The SEC Adopts Final Rules Concerning Proxy Voting Advice

Recently, the Securities and Exchange Commission has voted to adopt amendments related to proxy voting advice. This amendment was originally proposed in November 2021, and the amendments were finalized to avoid placing burdens on businesses. The concern was related to the timeliness of independent advice businesses. Now, the amendments have been enacted to address misperceptions related to liability standards with regard to proxy voting advice. The amendments are also designed to preserve the confidence of investors in the integrity of business advice.

SEC Chair Gary Gensler Targets Voting Advice

According to SEC Chair Gary Gensler, it is critical for investors who are clients of proxy advisory firms to receive timely, independent advice that allows them to make accurate decisions that align with their financial goals. He stated that these amendments address issues related to the independence and timeliness of proxy voting advice. To facilitate shareholder democracy, it is important for investors to get access to information in a timely manner. These amendments address that.

The Final Amendments Address a Variety of Issues

The final amendments that were enacted by the SEC address a variety of concerns. First, they have rescinded two rules applicable to proxy voting advice businesses. They were adopted by the Commission in 2020, and they rescind conditions related to the availability of two exemptions from proxy rules information and filing requirements. Proxy holding advice businesses have often relied on these exemptions in the past to avoid providing information in a timely manner. Now, with these conditions removed, it should be easier for institutional investors to get their information on time.

Another amendment deletes changes made in 2020 to the proxy rules’ liability provision. The original change, instituted in 2020, has created a significant amount of confusion regarding the application of this provision to proxy voting advice. In essence, the rule undermined the goal it was designed to meet. Therefore, the change to the proxy rules’ liability provision has been eliminated.
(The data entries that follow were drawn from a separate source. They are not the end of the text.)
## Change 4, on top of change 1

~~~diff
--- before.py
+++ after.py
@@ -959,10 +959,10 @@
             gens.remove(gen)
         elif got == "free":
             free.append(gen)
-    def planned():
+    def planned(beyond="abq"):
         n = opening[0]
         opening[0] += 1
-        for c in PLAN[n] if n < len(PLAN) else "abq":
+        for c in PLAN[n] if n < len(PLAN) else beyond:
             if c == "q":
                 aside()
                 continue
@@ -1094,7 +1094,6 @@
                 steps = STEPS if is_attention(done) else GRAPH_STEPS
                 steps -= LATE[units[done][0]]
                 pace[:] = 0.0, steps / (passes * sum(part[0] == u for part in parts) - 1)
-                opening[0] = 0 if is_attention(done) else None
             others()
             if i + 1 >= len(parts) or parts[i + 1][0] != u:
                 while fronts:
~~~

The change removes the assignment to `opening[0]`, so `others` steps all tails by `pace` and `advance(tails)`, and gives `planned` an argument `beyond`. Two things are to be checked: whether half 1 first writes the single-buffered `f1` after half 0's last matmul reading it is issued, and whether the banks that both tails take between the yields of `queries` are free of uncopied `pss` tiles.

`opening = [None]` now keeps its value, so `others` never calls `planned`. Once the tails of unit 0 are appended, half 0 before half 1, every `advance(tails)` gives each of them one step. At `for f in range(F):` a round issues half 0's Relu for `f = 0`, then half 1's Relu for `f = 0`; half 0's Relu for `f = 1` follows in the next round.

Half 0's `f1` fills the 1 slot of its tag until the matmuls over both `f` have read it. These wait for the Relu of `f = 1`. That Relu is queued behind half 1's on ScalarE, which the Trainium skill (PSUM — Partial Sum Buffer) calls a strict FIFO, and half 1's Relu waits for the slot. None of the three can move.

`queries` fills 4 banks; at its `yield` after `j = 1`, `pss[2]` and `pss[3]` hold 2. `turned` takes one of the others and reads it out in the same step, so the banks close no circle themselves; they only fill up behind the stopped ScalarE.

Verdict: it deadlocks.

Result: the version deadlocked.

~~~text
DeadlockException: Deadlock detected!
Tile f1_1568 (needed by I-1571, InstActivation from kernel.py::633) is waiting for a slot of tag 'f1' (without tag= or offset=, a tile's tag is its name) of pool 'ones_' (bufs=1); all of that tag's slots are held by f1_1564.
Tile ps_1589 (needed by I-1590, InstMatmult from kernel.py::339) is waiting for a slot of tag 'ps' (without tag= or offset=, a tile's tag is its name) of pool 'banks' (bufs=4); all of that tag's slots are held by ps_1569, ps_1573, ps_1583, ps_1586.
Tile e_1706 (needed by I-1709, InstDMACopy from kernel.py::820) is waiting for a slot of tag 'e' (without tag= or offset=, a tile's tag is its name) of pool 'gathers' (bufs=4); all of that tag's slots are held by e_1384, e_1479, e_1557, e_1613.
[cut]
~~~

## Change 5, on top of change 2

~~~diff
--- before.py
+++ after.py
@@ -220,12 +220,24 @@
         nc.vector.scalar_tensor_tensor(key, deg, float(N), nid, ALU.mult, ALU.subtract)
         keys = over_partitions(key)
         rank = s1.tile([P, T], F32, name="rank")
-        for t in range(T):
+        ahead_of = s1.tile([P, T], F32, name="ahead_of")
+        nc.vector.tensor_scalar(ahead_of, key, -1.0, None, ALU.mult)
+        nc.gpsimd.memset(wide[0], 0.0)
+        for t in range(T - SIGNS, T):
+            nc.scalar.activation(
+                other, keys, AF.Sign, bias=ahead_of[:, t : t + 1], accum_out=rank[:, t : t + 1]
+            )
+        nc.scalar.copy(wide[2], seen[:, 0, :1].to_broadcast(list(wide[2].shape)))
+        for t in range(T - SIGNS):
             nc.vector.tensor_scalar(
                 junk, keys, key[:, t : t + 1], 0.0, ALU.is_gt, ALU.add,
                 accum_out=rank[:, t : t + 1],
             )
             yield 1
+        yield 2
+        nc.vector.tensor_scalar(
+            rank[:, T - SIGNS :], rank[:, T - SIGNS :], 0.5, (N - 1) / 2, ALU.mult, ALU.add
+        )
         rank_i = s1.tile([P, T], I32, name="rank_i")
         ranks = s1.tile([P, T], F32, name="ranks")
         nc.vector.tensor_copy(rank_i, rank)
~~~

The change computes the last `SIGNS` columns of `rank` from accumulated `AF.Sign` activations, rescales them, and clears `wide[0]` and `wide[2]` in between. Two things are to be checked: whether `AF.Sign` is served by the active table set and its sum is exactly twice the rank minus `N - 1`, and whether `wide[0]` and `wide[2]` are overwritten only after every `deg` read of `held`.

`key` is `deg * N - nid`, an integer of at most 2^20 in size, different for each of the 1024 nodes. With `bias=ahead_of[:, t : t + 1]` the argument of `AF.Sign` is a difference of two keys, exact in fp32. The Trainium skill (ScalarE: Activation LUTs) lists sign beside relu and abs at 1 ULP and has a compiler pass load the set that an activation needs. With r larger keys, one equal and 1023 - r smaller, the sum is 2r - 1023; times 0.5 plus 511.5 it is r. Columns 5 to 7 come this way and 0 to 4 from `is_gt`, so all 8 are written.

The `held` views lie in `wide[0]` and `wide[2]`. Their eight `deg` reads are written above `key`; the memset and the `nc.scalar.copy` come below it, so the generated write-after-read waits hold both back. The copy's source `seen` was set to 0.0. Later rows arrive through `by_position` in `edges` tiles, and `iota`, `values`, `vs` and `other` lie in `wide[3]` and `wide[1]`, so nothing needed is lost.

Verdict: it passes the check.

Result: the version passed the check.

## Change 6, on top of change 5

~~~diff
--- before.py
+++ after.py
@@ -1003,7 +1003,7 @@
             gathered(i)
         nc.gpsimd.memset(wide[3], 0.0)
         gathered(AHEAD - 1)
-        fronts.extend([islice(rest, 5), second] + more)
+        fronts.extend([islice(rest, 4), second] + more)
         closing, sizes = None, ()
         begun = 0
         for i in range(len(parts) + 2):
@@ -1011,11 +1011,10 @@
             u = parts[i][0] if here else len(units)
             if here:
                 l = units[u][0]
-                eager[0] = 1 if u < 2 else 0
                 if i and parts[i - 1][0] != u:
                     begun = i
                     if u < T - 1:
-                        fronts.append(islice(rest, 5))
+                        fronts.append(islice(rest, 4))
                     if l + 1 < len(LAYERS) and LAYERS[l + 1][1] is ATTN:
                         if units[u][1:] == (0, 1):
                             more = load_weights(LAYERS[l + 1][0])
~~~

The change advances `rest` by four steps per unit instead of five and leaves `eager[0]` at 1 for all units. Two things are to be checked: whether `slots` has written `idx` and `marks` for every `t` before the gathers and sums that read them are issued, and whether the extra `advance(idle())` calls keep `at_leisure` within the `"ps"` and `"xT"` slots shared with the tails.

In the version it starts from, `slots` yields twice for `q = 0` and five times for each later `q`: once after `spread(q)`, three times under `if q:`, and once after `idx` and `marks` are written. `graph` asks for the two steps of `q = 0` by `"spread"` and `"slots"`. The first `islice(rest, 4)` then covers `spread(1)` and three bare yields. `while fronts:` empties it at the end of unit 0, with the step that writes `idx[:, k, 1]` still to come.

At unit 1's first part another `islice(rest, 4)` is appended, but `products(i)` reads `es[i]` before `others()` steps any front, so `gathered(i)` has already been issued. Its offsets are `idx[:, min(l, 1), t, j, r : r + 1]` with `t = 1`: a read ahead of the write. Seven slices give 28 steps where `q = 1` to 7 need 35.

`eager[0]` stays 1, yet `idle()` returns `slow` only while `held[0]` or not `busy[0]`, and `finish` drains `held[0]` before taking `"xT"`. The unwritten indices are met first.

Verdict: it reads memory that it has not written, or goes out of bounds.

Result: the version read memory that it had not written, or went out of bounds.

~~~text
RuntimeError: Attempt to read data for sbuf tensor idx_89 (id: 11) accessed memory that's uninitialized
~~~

Finally, the amendments also received guidance that the SEC issued in 2020. This guidance was related to investment advisers and their proxy voting obligations. This has been removed to clarify the responsibilities that business advice proxy voting firms have.

The Expected Impact of the Amendments

It remains to be seen exactly what type of impact these amendments will have. In the past, a lot of shareholders were confused about what to do with their proxy voting advice. As a result, they frequently reached out to advise businesses for help. Unfortunately, the advice did not always come in a timely manner, and investors did not always have the information they needed to make accurate decisions regarding their voting responsibilities.

Now, if these amendments have the intended impact, it should be easier for proxy voting advice businesses to understand what their obligations are. Then, they can provide timely advice to their clients. Right now, these amendments are available on the Federal Register, and after 60 days, they will become effective. The SEC will watch closely to see how the changes impact shareholder democracy.